Не случайно сохранилась традиция, возводящая родословную рабби Элиэзера к Моше-рабейну. Подобно Моше-рабейну, личность рабби Элиэзера была всеобъемлющей. Он вмещал всю Тору целиком, во всех прошедших и грядущих поколениях, Тору единую и целостную, совершенную в своей чистоте и незамутненности. Дотрагиваться до такой Торы не следовало, подвергать ее пересмотру или слишком много дискутировать о ней также не подобало. Аргументы и споры лишь вредят чистой, неприкосновенной в своей полноте традиции самой Торы15. Источник необыкновенного преклонения перед рабби Элиэзером — сама Тора. Рабби Элиэзер отождествляется с ней, его единение с Торой граничит с полным слиянием. Предание гласит, что Ѓалаха следует мнению рабби Иеѓошуа лишь в этом мире. В мире грядущем она будет следовать мнению рабби Элиэзера. Подход рабби Иеѓошуа — прагматичный и человечный — отвечает нуждам того мира, в котором мы живем. В то же время чистую, возвышенную, совершенную Тору, которую исповедовал рабби Элиэзер — Элиэзер Великий — дано воплотить лишь после прихода Мессии.
Элиша бен Абуя
В талмудической литературе упоминание этого имени не сопровождается почетным титулом рабби. Более того: человек, о котором пойдет речь, вообще не появляется в ней под своим настоящим именем; он фигурирует под кличкой Ахер — чужой, другой. Личность Элиши бен Абуи в определенном смысле олицетворяет трагедию мудрецов мишнаитского периода. Этот человек был одним из выдающихся законоучителей своего поколения. Корни его учения пронизывали всю толщу еврейской традиции, они уходили в самые недра еврейского бытия. Он был не только мудрецом, но и весьма влиятельной личностью. По сути, Элиша бен Абуя один стоил целого
Как понять его? Как осмыслить судьбу незаурядного человека, чье величие в Израиле померкло? Эти вопросы мучили современников Элиши бен Абуи и еще долго волновали потомков.
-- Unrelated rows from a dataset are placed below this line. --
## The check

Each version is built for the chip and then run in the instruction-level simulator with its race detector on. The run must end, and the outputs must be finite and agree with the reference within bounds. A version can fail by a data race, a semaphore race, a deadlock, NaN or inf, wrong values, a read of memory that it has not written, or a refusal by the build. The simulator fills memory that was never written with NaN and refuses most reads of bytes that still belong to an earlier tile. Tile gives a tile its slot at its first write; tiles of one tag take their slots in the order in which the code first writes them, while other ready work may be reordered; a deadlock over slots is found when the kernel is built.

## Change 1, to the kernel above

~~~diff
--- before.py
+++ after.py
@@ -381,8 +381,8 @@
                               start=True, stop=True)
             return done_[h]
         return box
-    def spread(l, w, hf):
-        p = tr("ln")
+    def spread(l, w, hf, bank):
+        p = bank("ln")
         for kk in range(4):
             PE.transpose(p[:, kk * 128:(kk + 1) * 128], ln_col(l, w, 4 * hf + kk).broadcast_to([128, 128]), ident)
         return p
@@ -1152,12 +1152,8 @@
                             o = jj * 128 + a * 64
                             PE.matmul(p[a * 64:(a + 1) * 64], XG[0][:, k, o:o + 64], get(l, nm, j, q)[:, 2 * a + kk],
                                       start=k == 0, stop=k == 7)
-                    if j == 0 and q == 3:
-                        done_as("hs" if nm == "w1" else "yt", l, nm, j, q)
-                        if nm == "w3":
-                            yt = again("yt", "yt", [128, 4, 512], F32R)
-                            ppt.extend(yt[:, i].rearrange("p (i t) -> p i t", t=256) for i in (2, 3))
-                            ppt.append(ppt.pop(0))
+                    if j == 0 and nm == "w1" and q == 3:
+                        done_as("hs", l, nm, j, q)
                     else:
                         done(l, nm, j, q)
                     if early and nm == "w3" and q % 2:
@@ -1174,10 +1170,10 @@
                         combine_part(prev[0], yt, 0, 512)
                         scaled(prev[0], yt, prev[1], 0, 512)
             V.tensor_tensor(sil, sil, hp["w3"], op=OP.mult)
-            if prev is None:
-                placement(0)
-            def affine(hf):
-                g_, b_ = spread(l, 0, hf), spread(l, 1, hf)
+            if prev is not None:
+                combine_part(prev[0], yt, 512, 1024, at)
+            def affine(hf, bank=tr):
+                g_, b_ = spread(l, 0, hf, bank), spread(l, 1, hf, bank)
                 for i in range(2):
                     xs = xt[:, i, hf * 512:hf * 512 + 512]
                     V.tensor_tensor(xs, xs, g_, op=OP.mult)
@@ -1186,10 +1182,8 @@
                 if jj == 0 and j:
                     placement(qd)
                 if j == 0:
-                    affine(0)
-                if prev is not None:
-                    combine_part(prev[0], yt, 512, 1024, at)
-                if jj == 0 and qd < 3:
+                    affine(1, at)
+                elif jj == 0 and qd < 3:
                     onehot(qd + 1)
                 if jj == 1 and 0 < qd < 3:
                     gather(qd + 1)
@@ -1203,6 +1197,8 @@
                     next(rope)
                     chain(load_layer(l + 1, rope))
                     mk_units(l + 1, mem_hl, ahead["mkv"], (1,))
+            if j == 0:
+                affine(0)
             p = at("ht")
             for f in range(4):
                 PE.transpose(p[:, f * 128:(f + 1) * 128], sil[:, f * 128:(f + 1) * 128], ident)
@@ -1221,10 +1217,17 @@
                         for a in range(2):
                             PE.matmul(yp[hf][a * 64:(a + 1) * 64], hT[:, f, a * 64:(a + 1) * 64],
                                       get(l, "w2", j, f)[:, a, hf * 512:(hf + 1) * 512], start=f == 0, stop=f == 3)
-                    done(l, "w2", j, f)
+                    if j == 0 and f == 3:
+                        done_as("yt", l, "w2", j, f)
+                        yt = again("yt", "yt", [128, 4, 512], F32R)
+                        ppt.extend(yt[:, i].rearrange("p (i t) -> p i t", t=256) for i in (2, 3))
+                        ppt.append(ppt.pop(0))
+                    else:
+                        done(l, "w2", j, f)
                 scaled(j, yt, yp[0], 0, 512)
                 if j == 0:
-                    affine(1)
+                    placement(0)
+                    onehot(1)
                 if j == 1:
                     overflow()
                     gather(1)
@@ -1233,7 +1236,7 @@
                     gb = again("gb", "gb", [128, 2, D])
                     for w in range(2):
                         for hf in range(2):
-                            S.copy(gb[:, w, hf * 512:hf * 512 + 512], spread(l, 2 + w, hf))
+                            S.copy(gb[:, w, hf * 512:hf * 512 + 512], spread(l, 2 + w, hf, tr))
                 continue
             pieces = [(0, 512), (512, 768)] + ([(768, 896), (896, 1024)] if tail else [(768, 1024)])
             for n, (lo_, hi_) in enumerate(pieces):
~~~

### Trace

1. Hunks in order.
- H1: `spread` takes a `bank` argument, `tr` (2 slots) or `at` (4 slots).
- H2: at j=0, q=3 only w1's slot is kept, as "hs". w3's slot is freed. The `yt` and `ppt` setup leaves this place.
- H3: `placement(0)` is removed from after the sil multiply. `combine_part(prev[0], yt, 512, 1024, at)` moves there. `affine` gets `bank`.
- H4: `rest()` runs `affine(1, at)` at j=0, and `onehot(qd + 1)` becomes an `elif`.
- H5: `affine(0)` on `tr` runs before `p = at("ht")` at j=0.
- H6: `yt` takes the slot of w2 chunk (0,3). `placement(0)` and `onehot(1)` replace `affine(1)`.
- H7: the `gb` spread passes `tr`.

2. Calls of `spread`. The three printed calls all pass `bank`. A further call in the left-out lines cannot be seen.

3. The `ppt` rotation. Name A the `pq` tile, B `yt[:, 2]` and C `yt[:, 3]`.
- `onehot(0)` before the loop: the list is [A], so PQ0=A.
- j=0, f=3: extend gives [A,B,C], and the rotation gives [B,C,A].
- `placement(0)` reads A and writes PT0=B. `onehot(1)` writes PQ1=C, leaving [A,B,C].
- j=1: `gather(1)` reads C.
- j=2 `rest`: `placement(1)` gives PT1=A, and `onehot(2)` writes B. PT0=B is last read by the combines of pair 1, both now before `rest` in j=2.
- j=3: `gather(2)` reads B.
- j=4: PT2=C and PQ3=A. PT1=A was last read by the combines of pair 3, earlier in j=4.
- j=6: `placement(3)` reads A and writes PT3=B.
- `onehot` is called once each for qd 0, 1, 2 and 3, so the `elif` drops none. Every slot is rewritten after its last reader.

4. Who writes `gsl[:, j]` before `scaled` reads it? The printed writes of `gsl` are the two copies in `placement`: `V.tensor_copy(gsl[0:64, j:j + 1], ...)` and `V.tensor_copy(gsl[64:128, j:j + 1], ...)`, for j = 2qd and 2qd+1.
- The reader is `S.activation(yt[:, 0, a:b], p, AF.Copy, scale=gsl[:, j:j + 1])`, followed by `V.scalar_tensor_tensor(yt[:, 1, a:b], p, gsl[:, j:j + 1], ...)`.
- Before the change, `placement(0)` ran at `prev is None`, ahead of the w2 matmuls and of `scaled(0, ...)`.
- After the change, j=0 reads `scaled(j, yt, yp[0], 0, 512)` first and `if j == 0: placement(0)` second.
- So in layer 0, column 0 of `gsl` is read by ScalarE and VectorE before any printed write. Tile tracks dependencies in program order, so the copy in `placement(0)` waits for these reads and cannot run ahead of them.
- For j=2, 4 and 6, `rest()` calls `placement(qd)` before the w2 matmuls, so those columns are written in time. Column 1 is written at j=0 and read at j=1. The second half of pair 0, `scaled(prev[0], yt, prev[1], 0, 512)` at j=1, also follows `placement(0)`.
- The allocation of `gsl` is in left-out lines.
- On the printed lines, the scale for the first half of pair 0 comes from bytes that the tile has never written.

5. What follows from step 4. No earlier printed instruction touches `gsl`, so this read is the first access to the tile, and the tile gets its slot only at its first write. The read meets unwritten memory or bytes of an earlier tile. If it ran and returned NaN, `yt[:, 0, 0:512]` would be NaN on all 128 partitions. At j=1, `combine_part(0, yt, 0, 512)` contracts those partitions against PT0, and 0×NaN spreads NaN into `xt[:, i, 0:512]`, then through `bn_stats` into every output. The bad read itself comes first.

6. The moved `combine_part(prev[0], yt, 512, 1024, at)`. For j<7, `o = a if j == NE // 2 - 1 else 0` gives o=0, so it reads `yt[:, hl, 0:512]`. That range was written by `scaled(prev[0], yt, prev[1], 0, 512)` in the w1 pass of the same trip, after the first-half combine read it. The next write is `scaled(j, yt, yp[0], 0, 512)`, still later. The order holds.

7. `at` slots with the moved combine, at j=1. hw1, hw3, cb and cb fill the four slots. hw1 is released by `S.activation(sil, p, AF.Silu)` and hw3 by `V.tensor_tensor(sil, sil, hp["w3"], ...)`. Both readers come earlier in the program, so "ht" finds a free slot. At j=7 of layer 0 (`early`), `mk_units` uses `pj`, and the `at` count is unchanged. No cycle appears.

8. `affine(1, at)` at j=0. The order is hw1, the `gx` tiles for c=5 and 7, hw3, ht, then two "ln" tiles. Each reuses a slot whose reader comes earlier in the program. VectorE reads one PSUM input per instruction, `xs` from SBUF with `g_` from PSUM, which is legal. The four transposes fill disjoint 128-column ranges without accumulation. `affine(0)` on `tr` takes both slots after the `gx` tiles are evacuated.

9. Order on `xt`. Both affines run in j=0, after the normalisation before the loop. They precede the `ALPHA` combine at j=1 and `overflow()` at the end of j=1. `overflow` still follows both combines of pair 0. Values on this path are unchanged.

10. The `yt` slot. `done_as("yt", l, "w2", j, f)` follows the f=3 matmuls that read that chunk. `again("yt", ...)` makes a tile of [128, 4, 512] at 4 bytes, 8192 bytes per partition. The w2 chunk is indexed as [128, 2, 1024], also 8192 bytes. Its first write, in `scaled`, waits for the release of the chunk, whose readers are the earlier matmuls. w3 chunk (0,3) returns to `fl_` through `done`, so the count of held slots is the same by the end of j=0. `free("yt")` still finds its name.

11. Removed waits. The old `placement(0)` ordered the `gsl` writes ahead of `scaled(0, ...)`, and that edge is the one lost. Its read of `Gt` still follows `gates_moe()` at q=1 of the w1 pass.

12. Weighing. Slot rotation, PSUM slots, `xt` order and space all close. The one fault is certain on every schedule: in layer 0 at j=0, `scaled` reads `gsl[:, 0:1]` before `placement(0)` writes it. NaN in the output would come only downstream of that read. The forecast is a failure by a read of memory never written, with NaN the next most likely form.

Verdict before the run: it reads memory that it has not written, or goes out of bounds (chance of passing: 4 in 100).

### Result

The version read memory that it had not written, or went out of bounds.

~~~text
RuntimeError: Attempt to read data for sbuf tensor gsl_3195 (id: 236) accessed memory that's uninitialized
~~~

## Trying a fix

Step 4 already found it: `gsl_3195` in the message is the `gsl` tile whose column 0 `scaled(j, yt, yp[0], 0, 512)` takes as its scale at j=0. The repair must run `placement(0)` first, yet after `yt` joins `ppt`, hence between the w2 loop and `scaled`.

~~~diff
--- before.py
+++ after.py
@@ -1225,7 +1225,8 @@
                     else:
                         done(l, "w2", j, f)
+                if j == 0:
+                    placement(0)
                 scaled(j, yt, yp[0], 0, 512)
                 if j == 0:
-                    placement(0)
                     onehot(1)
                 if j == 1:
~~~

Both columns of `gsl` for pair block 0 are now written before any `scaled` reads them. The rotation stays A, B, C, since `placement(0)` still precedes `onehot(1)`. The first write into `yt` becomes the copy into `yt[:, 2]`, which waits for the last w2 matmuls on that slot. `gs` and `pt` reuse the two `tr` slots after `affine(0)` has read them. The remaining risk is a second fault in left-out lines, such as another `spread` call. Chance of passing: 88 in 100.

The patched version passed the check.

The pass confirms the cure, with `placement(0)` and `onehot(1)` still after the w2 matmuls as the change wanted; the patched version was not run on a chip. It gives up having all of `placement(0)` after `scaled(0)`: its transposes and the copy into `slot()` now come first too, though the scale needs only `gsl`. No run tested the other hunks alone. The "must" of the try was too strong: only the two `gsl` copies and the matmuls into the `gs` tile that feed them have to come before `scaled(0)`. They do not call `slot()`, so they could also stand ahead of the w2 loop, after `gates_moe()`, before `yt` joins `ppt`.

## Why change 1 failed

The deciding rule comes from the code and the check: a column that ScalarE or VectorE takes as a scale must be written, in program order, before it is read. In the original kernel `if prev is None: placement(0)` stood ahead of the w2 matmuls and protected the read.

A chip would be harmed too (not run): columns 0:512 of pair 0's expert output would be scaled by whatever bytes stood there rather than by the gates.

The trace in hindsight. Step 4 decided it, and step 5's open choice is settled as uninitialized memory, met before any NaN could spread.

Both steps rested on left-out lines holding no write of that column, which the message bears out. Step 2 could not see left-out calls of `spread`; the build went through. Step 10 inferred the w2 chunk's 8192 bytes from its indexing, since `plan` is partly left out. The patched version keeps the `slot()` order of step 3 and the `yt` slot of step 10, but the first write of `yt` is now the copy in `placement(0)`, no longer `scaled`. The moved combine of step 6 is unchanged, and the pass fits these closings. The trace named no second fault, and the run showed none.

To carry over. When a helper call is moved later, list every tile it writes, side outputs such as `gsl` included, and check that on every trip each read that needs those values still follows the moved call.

История жизни Элиши бен Абуи, рассказанная им самим, [1] говорит о том, что уже началу его жизненного пути была присуща раздвоенность. Элиша родился в Иерусалиме и рос в наполовину ассимилированной, по понятиям тех дней, семье. Рассказывая о своем обрезании, он отмечает, что торжество ознаменовалось роскошным пиршеством и плясками. И то и другое было заимствовано из чуждой культуры. Ясно также и то, что гостей мало занимал смысл заповеди, собравшей их за пиршественными столами. Не ради ее исполнения пришли они в дом Абуи. Но поскольку обрезание — все же обычай еврейский, на церемонию были приглашены несколько видных мудрецов. И пока гости предавались чревоугодию и необузданному веселью, мудрецы уселись в уголке и занялись Торой. И хотя они стремились не бросаться в глаза, мудрецы, по словам Элиши, произвели столь сильное впечатление на его отца, что тот решил обучить сына Торе. Это решение означало крутой поворот в будущей судьбе Элиши: вместо того, чтобы преумножать состояние семьи, занимаясь делами, ему предстояло теперь посвятить себя учению. Однако не следует забывать, что детство его протекало в кругу семьи, питавшейся не из одного чистого родника еврейской культуры…
Интерес Элиши бен Абуи к эллинистической культуре, как говорит об этом Талмуд — греческие песни не сходили у него с уст [2] — был плодом двойственного воспитания, полученного дома. С одной стороны, он был мудрецом, постигающим Тору в доме учения. С другой — оставался знатным иерусалимцем, образованным в эллинистическом духе. Похоже, что ни в один период своей жизни Элиша не был готов отказаться ни от того, ни от другого своего лица. Однако большую часть сил и времени он посвящал миру Торы.